Source data
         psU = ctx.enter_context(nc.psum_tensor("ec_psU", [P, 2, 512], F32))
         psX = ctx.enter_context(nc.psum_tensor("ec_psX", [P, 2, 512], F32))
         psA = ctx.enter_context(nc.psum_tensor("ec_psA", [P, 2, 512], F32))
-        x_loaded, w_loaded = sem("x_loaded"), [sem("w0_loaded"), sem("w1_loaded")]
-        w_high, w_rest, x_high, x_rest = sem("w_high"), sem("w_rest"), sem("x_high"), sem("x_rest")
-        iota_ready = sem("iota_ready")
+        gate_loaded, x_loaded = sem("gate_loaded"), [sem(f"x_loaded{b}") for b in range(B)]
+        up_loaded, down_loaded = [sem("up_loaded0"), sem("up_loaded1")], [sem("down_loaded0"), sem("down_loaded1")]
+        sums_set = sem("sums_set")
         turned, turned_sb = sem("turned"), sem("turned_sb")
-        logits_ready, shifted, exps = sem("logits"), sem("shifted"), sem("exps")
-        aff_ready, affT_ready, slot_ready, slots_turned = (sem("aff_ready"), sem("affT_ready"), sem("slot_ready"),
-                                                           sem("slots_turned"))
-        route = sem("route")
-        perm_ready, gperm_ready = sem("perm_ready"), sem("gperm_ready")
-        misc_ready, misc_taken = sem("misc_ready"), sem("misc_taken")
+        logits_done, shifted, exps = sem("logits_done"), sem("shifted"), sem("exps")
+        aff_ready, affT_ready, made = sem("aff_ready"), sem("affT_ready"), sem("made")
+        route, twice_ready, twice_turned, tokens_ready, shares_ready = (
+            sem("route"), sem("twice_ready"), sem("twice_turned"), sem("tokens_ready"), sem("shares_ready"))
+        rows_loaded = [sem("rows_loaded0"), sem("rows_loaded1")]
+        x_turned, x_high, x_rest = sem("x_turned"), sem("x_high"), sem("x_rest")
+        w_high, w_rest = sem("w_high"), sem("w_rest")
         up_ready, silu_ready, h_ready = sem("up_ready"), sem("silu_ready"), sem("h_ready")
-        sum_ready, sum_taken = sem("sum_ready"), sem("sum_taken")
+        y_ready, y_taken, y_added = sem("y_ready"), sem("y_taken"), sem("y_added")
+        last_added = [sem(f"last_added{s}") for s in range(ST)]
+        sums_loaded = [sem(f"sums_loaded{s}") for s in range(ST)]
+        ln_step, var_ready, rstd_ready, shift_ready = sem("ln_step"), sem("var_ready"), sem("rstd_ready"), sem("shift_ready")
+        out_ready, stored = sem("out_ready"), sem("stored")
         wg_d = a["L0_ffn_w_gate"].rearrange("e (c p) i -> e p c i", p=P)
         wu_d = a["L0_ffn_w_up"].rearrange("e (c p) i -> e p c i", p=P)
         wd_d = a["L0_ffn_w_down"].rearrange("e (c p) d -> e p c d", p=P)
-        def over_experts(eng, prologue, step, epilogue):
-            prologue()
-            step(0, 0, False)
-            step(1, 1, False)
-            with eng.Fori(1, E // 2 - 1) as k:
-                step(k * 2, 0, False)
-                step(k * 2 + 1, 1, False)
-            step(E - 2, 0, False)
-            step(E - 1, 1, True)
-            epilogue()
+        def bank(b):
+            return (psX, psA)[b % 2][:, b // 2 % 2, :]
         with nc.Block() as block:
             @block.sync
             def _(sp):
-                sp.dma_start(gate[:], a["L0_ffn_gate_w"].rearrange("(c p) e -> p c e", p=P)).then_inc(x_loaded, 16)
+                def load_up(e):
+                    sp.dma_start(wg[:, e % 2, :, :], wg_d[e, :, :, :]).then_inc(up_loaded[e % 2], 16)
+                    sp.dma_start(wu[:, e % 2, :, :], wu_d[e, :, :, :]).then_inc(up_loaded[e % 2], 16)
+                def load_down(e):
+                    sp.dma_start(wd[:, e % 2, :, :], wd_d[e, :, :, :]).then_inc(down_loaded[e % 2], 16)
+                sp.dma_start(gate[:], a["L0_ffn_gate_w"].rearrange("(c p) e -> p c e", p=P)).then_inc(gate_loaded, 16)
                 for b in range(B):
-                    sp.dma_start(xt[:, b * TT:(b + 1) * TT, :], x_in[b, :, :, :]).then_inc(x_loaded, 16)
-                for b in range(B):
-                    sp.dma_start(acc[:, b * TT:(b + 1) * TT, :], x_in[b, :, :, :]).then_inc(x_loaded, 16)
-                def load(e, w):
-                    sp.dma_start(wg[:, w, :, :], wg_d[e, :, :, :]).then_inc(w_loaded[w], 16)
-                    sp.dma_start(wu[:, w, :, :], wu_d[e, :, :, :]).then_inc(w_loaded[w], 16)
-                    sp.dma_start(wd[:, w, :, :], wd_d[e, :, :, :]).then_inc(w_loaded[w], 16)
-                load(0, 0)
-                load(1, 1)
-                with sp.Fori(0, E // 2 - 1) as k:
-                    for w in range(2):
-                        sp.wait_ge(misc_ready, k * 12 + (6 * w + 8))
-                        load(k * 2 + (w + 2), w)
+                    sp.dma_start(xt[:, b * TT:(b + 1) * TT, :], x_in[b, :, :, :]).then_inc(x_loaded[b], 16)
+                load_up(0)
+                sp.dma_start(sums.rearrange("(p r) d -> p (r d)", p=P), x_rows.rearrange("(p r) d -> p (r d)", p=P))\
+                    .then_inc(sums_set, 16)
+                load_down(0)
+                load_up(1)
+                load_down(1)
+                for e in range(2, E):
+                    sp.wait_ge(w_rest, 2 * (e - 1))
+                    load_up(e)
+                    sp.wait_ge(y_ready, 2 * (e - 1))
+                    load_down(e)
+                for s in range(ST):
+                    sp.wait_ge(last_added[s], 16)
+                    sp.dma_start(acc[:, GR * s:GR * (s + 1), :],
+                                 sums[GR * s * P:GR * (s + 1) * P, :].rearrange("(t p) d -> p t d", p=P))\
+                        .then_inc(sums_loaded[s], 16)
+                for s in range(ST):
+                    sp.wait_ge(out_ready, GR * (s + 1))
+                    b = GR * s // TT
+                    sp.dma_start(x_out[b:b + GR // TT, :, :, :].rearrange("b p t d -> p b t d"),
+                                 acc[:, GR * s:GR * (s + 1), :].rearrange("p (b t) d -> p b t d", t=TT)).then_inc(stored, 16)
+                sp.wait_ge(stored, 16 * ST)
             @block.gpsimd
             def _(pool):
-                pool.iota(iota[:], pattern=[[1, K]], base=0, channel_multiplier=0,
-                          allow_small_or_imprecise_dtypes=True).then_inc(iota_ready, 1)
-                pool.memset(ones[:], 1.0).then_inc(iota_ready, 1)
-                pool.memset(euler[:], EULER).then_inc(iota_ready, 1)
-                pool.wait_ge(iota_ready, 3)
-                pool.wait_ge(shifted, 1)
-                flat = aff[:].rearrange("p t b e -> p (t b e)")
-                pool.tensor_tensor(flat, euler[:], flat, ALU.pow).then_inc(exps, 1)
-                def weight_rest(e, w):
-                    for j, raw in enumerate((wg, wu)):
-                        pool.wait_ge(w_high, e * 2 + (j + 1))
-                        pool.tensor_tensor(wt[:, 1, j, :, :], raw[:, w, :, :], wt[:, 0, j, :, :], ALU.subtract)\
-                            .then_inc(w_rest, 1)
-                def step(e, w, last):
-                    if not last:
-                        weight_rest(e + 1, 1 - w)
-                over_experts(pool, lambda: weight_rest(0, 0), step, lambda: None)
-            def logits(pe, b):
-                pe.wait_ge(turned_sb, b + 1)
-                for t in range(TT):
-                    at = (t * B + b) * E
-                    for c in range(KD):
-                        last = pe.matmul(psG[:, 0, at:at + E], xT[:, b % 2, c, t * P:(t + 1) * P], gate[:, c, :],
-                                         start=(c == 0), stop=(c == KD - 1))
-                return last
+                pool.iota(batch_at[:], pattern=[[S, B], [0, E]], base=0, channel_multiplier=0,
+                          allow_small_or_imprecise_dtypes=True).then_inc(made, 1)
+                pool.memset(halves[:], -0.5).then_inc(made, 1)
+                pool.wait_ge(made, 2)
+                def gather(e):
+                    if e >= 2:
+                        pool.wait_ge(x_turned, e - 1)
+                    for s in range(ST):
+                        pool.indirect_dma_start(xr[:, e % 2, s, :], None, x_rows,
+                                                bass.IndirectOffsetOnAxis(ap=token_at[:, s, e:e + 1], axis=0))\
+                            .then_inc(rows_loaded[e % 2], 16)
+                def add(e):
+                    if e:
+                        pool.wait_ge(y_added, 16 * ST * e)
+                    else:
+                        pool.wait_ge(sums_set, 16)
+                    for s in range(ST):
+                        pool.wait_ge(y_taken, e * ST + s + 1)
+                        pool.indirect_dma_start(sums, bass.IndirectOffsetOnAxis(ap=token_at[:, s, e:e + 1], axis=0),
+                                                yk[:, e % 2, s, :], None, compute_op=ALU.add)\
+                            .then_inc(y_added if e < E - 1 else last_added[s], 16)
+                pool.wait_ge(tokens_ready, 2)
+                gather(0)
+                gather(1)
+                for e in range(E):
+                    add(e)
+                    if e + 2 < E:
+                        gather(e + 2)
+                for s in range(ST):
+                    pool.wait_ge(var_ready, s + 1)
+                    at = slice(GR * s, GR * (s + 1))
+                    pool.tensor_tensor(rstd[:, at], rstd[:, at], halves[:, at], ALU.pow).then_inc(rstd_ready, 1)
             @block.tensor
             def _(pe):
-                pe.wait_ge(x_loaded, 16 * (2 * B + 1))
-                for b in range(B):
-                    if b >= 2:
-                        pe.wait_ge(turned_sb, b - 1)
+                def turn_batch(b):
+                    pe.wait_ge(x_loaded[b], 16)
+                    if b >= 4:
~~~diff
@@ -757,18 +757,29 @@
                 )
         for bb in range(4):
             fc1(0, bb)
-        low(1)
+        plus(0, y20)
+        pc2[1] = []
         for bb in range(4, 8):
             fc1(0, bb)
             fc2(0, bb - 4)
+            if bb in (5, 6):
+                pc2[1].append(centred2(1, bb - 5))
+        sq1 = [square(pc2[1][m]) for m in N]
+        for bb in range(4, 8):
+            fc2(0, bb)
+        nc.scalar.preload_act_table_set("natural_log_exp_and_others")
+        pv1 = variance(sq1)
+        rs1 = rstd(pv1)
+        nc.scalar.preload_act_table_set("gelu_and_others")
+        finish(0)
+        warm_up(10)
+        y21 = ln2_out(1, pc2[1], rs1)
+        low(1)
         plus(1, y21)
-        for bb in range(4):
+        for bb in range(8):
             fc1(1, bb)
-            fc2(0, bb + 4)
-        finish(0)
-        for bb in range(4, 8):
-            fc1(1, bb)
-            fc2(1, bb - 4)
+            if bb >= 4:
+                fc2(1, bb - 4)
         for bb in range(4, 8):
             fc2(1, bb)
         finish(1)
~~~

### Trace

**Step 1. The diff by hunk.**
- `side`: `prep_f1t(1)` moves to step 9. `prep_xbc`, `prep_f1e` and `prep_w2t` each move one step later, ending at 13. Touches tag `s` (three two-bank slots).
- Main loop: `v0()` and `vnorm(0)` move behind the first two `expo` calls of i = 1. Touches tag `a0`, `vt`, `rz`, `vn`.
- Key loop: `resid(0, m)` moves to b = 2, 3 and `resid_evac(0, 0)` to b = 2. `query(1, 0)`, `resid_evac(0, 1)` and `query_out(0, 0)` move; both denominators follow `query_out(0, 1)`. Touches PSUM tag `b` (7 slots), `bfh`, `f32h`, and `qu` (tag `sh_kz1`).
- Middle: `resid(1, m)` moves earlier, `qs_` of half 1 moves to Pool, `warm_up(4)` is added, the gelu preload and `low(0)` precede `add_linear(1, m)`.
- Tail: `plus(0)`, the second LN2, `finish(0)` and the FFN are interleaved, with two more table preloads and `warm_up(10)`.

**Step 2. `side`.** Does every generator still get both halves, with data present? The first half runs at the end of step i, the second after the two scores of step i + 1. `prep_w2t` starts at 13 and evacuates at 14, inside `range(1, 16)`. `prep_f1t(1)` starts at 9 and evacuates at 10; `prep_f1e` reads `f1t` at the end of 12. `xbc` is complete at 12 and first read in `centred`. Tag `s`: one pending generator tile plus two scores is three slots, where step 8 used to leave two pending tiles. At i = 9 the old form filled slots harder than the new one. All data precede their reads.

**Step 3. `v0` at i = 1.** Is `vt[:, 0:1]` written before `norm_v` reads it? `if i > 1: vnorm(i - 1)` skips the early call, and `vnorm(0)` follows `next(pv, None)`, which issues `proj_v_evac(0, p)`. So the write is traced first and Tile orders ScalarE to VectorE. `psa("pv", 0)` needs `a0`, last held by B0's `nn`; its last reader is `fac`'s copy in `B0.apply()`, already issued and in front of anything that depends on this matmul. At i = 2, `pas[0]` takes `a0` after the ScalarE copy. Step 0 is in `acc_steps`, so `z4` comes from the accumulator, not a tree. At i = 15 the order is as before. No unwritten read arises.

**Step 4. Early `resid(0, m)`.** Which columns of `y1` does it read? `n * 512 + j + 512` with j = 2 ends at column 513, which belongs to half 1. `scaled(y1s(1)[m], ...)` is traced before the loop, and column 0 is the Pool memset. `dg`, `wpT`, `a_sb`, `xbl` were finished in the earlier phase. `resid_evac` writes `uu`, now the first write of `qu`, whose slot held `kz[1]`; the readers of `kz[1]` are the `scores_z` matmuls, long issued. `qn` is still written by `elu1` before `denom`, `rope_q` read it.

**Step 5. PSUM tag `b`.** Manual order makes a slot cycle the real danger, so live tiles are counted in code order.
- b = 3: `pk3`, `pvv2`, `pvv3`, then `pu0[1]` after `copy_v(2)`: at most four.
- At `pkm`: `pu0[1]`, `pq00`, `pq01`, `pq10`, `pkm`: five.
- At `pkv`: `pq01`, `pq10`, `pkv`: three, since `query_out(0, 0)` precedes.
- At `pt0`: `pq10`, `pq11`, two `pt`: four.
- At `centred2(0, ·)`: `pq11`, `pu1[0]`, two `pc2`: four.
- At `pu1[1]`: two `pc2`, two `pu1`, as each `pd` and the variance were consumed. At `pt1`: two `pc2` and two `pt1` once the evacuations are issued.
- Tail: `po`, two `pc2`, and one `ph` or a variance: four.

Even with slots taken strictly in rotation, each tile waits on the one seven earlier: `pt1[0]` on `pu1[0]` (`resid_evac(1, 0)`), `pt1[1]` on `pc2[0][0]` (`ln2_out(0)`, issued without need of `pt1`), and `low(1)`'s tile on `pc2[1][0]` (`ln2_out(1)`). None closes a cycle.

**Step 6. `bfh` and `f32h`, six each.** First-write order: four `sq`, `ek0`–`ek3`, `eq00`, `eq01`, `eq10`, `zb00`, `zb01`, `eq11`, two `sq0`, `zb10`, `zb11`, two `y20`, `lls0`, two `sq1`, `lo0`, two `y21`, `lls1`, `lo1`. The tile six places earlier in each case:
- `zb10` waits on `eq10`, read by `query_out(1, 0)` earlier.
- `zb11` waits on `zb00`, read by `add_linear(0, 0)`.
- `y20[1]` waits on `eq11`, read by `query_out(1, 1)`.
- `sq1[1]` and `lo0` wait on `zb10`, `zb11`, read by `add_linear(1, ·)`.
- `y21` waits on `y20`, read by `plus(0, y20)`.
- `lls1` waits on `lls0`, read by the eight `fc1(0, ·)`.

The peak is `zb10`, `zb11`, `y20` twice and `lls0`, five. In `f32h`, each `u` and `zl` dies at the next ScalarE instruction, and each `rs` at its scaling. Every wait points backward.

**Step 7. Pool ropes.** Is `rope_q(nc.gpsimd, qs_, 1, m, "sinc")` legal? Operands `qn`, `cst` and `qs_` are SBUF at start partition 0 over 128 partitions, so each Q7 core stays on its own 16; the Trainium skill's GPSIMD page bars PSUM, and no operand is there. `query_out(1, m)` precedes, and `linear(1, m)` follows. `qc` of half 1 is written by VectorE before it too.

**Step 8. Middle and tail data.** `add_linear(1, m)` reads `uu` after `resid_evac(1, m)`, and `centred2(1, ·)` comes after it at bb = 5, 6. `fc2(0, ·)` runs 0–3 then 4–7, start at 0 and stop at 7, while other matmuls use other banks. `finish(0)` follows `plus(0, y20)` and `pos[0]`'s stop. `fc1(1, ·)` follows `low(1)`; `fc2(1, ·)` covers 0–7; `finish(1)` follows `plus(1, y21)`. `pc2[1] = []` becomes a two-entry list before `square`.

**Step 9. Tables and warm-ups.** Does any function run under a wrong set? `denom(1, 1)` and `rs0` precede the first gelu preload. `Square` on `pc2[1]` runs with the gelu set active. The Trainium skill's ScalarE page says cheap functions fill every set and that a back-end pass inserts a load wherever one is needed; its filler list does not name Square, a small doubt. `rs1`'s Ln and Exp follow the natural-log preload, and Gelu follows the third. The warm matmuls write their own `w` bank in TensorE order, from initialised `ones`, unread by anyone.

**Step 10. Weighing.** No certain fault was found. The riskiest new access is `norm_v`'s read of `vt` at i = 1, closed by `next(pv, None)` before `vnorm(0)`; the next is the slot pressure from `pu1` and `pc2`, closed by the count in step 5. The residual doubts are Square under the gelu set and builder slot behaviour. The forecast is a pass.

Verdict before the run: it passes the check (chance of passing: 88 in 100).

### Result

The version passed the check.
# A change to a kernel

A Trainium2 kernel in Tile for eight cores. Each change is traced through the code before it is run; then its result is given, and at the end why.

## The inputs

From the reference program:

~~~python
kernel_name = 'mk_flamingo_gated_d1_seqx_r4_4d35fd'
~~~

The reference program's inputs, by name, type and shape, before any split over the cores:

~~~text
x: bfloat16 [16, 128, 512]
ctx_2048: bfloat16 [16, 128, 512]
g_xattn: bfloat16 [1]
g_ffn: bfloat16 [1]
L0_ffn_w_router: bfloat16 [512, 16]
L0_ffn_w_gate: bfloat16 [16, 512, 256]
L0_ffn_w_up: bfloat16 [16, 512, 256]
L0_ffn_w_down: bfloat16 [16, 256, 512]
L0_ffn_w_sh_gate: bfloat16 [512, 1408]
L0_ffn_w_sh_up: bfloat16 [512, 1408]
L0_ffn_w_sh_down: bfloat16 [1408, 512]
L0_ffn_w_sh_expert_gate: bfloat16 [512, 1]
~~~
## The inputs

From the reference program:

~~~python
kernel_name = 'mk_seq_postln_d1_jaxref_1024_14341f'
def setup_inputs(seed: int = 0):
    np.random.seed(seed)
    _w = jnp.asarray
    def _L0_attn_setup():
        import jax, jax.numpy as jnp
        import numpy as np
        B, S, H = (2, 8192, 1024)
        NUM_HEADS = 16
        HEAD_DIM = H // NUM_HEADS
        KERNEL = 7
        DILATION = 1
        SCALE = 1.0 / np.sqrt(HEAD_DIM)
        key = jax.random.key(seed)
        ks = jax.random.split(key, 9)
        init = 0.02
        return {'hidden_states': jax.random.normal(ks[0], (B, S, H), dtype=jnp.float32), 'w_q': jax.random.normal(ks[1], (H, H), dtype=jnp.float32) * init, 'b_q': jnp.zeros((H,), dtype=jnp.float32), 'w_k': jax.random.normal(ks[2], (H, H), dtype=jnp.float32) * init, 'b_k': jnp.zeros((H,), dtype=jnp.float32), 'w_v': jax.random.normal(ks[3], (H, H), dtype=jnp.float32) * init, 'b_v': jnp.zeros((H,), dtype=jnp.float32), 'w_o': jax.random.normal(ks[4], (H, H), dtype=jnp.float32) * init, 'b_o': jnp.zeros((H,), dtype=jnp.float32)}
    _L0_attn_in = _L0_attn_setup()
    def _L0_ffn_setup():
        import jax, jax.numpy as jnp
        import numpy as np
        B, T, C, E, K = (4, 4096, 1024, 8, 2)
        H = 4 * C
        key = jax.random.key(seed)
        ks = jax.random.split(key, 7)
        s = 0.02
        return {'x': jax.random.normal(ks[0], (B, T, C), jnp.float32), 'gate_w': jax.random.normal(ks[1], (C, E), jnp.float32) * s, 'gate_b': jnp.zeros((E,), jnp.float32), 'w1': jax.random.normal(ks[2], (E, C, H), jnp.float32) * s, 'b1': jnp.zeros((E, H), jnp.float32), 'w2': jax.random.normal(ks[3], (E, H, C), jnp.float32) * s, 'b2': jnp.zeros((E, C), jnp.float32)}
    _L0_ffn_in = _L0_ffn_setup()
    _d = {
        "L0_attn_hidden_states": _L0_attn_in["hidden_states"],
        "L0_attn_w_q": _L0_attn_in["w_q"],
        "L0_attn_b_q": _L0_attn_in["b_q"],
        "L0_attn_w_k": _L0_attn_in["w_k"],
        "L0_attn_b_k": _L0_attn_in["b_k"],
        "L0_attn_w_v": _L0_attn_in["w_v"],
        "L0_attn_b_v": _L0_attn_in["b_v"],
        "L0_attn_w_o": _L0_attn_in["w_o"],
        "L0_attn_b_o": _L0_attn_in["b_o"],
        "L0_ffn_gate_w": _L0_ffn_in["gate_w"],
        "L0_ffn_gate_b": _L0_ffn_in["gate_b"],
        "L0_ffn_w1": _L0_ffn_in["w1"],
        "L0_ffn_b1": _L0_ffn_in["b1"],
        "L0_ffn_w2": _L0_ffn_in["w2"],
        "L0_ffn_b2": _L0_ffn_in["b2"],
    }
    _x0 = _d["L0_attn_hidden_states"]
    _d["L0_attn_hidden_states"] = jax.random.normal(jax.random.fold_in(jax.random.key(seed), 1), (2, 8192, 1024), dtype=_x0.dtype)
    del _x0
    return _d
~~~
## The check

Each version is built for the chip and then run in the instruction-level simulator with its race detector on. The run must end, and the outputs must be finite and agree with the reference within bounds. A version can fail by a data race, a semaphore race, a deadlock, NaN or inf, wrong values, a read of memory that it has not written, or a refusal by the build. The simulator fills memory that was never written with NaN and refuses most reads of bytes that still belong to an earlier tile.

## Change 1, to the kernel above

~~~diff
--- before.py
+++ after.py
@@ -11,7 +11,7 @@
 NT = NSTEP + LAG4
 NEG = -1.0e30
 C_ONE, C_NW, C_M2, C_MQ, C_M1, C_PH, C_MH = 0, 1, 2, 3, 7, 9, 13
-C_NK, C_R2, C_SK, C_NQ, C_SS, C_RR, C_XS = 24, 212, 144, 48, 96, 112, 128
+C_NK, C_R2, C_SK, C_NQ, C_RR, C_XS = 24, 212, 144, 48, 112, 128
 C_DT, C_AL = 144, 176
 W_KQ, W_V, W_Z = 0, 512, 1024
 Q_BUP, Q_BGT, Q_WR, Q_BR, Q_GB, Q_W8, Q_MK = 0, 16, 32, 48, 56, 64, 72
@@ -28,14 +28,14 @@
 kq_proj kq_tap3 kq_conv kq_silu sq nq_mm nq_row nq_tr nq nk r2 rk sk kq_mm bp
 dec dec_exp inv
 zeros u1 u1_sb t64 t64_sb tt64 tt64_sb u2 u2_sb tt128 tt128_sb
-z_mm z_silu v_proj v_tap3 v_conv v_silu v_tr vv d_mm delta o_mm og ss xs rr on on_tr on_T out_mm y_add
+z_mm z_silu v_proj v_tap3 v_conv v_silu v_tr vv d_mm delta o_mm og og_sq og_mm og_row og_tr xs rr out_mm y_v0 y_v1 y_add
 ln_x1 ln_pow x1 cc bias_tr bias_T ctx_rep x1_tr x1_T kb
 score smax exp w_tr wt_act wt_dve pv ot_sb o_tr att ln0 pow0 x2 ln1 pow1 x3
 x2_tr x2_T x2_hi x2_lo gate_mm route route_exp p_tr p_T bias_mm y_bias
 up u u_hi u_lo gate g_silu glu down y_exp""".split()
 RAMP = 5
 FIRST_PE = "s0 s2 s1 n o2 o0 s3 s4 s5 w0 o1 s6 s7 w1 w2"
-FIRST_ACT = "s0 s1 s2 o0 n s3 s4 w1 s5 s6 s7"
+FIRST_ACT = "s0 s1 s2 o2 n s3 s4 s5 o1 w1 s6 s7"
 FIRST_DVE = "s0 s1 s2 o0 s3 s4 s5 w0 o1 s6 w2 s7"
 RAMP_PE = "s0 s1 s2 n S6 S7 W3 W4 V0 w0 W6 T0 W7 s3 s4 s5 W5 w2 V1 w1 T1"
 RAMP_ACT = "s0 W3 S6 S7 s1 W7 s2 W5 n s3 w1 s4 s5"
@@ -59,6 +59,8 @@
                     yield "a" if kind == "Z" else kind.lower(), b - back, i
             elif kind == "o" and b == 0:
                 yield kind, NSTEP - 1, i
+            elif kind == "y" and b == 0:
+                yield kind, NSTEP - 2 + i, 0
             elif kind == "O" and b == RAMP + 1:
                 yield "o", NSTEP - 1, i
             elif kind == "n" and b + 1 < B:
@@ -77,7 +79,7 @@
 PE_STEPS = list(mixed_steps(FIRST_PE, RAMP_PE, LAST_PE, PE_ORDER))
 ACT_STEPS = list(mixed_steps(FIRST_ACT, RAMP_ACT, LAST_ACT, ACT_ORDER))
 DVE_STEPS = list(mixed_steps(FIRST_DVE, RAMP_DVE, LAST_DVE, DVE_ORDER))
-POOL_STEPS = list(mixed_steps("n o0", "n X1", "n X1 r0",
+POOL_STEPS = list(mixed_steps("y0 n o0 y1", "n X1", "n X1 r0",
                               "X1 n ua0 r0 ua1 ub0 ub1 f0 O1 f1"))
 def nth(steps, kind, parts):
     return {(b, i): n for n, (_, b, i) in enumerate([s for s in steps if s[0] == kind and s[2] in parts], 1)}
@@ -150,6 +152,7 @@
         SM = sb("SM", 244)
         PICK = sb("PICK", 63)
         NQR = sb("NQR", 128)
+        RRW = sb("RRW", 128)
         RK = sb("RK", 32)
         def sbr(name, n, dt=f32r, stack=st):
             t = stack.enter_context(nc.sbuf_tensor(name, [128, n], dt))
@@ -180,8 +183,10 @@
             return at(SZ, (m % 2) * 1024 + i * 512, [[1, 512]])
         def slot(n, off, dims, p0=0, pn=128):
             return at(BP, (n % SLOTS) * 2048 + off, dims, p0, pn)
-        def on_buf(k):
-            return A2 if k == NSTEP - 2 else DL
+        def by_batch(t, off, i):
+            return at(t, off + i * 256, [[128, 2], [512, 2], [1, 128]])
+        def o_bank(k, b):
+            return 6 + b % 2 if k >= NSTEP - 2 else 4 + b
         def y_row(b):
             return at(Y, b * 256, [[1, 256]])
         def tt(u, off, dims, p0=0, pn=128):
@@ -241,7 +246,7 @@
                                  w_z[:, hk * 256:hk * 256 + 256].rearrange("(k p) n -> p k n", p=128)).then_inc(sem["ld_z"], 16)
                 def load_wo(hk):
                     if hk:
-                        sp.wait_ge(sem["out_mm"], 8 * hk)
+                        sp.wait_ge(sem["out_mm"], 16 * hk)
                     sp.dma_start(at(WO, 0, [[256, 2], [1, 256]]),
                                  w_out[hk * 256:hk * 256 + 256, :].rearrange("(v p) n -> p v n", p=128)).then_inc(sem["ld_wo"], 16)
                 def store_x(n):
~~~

* _PROBLEM TO SOLVE_
Work out how many lines in the data contain "three" and state that number with nothing added.

* _TASK RESPONSE_
3